Progrès du français de France. — Cependant, dès le XIe siècle s’était constituée en France, avec les Capétiens, une royauté solide, qui travailla presque sans interruption à agrandir ses domaines, et arriva, comme on sait, à substituer peu à peu son autorité à celle de la féodalité vaincue. Or la nouvelle dynastie, issue de l’Ile-de-France, ne transporta jamais son siège d’une ville à l’autre, comme cela avait été fait autrefois. Dès les origines, elle se fixa définitivement à Paris, et l’existence d’une capitale permanente ne tarda pas à influer sur le langage. Le dialecte qui s’y parlait gagna en dignité. Longtemps il ne fut pas celui des principaux poètes, quoique la littérature nationale fut aussi représentée à peu près sous tous ses aspects dans l’Ile-de-France, mais il était celui du seigneur le plus puissant et du pouvoir politique le plus considérable. Il profita de chacun de leurs progrès, et quand Philippe-Auguste,

  1. Le plus ancien texte de la langue de l’ouest est la traduction du Lapidaire de Marbode (après 1123), en lourangeau-Manceau. Benoît de Sainte-More, l’auteur important du Roman de Troie, d’Éneas et de la Chronique des ducs de Normandie (XII s.), est tourangeau.
  2. Voyez en particulier la préface que M. Bonnardot a mise en tête du psautier lorrain du XIVe siècle {Altfranz.-Bibliotek, IV, 1885).

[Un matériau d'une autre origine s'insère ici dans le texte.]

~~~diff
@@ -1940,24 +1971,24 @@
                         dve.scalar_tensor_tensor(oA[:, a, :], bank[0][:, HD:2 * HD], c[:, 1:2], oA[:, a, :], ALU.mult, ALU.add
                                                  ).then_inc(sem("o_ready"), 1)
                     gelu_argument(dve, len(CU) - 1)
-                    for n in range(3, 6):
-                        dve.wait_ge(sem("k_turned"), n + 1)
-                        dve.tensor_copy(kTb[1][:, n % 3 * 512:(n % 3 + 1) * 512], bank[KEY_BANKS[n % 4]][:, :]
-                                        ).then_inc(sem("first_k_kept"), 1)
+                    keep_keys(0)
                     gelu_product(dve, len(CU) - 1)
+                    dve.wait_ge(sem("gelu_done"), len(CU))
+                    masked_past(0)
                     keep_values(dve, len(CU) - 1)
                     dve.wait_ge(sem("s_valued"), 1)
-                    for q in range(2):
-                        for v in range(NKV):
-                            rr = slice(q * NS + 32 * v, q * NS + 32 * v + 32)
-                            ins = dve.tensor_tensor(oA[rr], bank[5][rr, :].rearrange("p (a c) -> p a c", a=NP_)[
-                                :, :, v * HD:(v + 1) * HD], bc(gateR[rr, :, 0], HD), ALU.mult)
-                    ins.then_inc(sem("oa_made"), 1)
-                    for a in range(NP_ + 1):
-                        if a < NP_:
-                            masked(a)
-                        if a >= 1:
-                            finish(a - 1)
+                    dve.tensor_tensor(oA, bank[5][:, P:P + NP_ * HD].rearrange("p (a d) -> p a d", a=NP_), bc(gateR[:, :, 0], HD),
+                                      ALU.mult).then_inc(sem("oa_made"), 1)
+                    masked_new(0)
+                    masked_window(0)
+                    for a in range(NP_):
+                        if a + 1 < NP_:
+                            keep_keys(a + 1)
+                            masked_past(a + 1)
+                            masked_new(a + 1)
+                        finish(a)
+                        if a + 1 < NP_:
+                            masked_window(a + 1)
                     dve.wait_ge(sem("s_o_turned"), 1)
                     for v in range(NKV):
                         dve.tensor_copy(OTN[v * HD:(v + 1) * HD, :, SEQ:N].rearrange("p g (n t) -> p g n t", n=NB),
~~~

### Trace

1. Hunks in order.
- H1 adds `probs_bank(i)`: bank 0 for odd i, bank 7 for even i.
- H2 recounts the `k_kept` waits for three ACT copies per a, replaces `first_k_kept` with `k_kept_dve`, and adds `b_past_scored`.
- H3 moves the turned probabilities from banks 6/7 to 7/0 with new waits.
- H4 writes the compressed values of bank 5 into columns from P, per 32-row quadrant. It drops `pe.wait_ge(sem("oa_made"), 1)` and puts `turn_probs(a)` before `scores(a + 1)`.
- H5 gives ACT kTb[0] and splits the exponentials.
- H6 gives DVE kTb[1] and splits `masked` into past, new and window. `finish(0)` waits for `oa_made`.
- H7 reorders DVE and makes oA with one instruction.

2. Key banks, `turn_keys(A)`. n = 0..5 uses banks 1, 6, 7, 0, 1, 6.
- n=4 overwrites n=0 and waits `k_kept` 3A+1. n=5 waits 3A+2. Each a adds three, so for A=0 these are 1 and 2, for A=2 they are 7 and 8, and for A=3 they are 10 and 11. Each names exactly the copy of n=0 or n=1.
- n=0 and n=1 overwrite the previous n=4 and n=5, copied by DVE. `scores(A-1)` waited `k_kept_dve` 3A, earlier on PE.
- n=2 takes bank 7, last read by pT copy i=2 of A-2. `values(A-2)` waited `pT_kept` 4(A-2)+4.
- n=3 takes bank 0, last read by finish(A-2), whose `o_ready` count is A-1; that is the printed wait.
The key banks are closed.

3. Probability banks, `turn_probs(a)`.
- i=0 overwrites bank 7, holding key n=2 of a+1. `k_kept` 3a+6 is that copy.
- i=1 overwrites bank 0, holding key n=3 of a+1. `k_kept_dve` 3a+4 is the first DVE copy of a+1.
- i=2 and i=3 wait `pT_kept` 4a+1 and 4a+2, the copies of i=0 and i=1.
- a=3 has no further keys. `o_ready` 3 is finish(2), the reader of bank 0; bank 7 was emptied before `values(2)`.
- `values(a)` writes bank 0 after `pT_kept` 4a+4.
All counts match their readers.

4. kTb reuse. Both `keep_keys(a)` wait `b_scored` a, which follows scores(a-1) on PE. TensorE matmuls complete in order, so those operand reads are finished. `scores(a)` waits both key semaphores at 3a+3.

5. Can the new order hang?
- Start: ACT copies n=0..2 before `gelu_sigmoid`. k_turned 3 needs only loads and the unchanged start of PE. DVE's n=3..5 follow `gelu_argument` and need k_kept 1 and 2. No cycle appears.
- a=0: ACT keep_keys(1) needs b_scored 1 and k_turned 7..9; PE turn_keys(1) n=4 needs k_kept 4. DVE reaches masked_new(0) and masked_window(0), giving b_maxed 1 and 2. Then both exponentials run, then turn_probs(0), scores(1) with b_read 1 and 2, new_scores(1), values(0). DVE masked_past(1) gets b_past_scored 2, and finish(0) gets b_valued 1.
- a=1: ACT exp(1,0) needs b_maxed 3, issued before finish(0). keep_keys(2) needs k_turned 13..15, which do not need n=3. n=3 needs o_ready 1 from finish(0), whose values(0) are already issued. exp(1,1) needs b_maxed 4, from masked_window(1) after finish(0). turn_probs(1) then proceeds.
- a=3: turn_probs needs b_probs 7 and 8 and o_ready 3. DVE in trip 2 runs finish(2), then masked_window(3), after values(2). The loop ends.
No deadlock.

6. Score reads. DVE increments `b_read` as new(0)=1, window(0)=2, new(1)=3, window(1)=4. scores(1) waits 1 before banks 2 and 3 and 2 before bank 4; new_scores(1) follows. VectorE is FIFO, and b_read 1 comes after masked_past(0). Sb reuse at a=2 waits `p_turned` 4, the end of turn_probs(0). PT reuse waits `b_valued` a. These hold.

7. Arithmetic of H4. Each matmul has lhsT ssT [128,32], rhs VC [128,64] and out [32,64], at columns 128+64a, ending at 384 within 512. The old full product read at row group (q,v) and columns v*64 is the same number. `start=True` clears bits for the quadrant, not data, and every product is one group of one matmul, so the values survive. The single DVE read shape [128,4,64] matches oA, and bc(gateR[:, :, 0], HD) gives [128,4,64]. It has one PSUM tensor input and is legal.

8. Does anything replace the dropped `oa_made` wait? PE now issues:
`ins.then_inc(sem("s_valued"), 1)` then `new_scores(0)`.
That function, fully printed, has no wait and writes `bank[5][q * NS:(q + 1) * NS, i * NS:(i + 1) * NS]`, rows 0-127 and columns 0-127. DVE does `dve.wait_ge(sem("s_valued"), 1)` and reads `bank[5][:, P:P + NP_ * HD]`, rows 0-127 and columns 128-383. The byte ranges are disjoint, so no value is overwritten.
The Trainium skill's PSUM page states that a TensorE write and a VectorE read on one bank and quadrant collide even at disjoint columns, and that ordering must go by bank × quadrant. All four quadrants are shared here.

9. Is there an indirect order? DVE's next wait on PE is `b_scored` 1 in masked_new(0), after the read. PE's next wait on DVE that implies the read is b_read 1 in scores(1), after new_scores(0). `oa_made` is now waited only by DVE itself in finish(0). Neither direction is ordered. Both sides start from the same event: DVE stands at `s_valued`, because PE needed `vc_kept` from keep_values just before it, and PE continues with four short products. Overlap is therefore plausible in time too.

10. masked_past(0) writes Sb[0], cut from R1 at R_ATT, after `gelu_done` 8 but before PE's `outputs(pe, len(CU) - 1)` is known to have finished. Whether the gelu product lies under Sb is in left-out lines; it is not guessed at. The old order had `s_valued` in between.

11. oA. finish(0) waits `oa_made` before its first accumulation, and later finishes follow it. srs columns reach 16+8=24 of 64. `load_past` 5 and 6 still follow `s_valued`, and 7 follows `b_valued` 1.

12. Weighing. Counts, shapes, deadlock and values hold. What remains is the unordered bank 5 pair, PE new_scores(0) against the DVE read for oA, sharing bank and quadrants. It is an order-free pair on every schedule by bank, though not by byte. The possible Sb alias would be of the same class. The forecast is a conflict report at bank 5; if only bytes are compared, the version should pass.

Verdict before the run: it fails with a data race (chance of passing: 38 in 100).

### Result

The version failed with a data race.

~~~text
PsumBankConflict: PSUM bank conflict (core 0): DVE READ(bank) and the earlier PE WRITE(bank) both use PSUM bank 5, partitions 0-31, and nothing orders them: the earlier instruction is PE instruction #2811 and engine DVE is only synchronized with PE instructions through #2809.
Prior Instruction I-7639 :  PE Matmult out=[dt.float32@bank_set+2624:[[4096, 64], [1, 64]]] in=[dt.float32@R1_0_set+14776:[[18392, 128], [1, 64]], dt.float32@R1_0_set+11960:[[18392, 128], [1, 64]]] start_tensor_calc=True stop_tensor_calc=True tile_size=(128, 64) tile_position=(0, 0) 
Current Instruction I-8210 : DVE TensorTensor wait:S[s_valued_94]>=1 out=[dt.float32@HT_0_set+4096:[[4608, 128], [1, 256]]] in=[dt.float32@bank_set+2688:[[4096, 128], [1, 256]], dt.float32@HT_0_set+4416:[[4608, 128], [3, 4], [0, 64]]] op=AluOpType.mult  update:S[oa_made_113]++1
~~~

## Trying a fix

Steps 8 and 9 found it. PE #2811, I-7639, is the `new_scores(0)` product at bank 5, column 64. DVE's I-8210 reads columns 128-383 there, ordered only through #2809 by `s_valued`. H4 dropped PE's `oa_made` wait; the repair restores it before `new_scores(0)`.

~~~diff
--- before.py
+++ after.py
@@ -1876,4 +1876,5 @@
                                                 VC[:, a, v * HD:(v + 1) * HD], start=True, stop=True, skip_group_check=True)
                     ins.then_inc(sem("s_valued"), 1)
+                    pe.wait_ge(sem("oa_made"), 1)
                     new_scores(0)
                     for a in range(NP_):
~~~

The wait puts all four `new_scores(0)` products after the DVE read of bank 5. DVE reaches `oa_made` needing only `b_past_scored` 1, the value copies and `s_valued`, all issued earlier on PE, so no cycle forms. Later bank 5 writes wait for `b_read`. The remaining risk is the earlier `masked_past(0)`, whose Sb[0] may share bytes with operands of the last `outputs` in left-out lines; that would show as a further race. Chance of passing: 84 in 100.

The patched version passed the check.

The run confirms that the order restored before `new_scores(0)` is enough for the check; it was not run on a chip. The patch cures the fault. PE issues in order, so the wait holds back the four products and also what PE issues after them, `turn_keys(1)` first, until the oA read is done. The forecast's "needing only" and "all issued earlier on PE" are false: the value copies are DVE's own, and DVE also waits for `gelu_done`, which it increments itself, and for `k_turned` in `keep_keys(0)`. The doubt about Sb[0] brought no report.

  3. Villehardouin, Joinville.
  4. Beaudouin VI de Hainau avait fait recueillir une immense compilation, continuée après lui, connue sous le nom d’Histoires de Baudouin. Une autre, Le livre des Histoires, a été entreprise sous les auspices du châtelain de Lille Roger. C’est de Flandre que plus tard viendront Jean le Bel. Froissart et Jean de Wavrin.
  5. Il faudrait ajouter que Liège, en pays wallon, a été, au commencement du XIIIe siècle, un véritable centre littéraire. — Nous ne savons quasi rien du théâtre anglais, auquel M. Gaston Paris fait ici allusion.